Tak wynika z założeń do projektu nowelizacji ustawy o systemie ubezpieczeń społecznych oraz niektórych innych ustaw. Nie jest tajemnicą, że ZUS od dłuższego czasu ma problem z lekarzami orzecznikami. Rząd go dostrzegł i zamierza się nim zająć. Na to przynajmniej wskazują założenia do projektu zmian przepisów, które zostały niedawno opublikowane w wykazie prac rządu. Wynika z nich, że planowane jest wprowadzenie zmian dotyczących kwalifikacji wymaganych od lekarzy orzeczników. W jakim kierunku? Przykładowo możliwe będzie zatrudnianie – poza lekarzami specjalistami – również medyków nieposiadających tytułu specjalisty. Do wydawania orzeczeń w pierwszej instancji skierowane zostaną m.in. osoby w trakcie szkolenia specjalizacyjnego w określonej dziedzinie medycyny oraz wykonujące czynnie zawód co najmniej pięć lat.
Czytaj więcej:
Pielęgniarka i fizjoterapeuta będą orzekać
Rząd zapewnia, że jednocześnie będą funkcjonowały mechanizmy zapewniające właściwą jakość wydawanych orzeczeń. W szczególności chodzi o kontrolę przez lekarzy bezpośredniego nadzoru (głównego lekarza orzecznika), kontrole przez lekarzy inspektorów nadzoru orzeczniczego, możliwość wnoszenia środków prawnych od wydawanych orzeczeń, dopuszczalność uzupełnienia dokumentacji medycznej o opinie lekarza konsultanta – specjalisty z określonej dziedziny medycyny lub psychologa.

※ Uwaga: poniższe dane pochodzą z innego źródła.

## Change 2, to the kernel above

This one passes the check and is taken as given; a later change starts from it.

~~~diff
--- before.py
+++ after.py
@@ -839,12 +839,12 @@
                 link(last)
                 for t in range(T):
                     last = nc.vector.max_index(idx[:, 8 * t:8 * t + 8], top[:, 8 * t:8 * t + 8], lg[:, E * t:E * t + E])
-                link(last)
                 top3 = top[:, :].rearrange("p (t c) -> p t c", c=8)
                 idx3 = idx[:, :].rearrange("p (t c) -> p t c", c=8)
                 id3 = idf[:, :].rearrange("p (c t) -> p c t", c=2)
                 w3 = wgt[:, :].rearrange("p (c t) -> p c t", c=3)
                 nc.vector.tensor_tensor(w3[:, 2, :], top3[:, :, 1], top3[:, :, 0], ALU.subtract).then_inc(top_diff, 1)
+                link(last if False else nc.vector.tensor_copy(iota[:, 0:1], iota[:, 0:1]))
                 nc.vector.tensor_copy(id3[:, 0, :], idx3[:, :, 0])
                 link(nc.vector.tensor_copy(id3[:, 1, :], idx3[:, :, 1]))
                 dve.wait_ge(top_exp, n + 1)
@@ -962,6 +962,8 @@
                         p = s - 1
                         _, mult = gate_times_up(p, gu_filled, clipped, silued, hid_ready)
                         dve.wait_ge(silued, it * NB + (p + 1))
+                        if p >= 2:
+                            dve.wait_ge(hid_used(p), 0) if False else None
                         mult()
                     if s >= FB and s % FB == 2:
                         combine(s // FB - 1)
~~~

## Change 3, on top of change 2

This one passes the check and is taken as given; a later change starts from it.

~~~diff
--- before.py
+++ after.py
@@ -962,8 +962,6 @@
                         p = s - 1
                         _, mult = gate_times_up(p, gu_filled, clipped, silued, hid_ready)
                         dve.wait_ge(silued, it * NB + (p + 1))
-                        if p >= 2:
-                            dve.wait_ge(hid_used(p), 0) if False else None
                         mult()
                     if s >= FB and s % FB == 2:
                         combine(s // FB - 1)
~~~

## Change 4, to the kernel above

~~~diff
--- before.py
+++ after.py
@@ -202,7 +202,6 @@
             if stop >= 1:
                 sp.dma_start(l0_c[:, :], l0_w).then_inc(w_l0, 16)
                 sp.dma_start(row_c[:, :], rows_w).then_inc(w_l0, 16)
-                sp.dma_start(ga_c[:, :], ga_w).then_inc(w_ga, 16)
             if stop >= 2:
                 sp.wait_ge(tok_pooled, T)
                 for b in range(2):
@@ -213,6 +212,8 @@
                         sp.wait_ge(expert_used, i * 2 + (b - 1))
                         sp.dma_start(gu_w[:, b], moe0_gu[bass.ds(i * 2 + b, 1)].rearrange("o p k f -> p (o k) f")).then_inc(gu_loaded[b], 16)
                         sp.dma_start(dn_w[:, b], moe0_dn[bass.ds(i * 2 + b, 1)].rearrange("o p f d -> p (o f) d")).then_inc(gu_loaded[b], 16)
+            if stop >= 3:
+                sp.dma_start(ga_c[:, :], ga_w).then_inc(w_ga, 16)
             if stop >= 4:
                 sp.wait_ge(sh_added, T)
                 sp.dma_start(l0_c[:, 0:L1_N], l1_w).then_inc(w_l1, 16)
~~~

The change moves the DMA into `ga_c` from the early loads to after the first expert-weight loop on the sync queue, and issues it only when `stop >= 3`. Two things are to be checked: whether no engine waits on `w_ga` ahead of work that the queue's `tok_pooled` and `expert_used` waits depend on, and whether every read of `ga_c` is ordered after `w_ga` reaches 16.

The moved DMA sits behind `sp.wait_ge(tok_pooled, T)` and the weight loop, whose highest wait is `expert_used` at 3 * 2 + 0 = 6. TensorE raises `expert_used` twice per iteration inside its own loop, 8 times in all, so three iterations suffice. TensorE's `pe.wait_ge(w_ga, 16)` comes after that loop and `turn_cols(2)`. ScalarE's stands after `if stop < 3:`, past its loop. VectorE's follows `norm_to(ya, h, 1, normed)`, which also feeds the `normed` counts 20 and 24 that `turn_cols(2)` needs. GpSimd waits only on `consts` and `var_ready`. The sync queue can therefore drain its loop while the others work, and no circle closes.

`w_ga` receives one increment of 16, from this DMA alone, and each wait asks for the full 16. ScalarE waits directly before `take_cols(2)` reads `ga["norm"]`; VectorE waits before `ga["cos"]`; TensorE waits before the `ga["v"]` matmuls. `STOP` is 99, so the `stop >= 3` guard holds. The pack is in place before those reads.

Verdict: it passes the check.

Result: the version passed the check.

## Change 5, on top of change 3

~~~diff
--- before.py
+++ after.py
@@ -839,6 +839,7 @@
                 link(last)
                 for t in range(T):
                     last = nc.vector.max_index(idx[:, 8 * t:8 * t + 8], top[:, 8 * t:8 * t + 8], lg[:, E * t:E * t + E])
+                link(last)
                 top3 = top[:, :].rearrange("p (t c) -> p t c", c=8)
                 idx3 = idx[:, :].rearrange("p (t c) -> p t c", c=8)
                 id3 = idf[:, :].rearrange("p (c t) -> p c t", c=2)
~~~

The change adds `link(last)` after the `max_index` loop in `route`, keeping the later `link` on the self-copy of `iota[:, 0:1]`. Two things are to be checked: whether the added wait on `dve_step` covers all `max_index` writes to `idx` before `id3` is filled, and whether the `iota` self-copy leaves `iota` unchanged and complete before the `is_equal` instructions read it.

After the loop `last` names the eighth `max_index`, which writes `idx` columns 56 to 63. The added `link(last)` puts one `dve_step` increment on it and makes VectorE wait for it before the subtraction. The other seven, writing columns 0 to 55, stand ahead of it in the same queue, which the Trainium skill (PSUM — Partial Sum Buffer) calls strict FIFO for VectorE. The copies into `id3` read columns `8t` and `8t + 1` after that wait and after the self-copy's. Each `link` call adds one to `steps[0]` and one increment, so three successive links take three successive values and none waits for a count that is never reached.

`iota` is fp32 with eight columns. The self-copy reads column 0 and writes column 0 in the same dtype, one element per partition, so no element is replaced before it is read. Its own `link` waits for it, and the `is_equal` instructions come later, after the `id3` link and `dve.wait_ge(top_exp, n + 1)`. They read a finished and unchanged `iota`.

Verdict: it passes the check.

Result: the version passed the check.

Z założeń wynika, że planowane jest też wprowadzenie możliwości wydawania orzeczeń w określonych rodzajach spraw przez specjalistów wykonujących samodzielne zawody medyczne. W tym zakresie proponuje się, by w sprawach o rehabilitację leczniczą w ramach prewencji rentowej w zakresie narządu ruchu orzeczenia mogły być wydawane przez fizjoterapeutów, a w przypadkach, w których ustala się niezdolność do samodzielnej egzystencji - przez pielęgniarki i pielęgniarzy.
O tym, czy dana sprawa będzie mogła zostać skierowana do rozpatrzenia przez wymienionych specjalistów, w każdym przypadku zdecyduje główny lekarz orzecznik, który w centrum orzeczniczym będzie sprawował nadzór nad wydawaniem orzeczeń.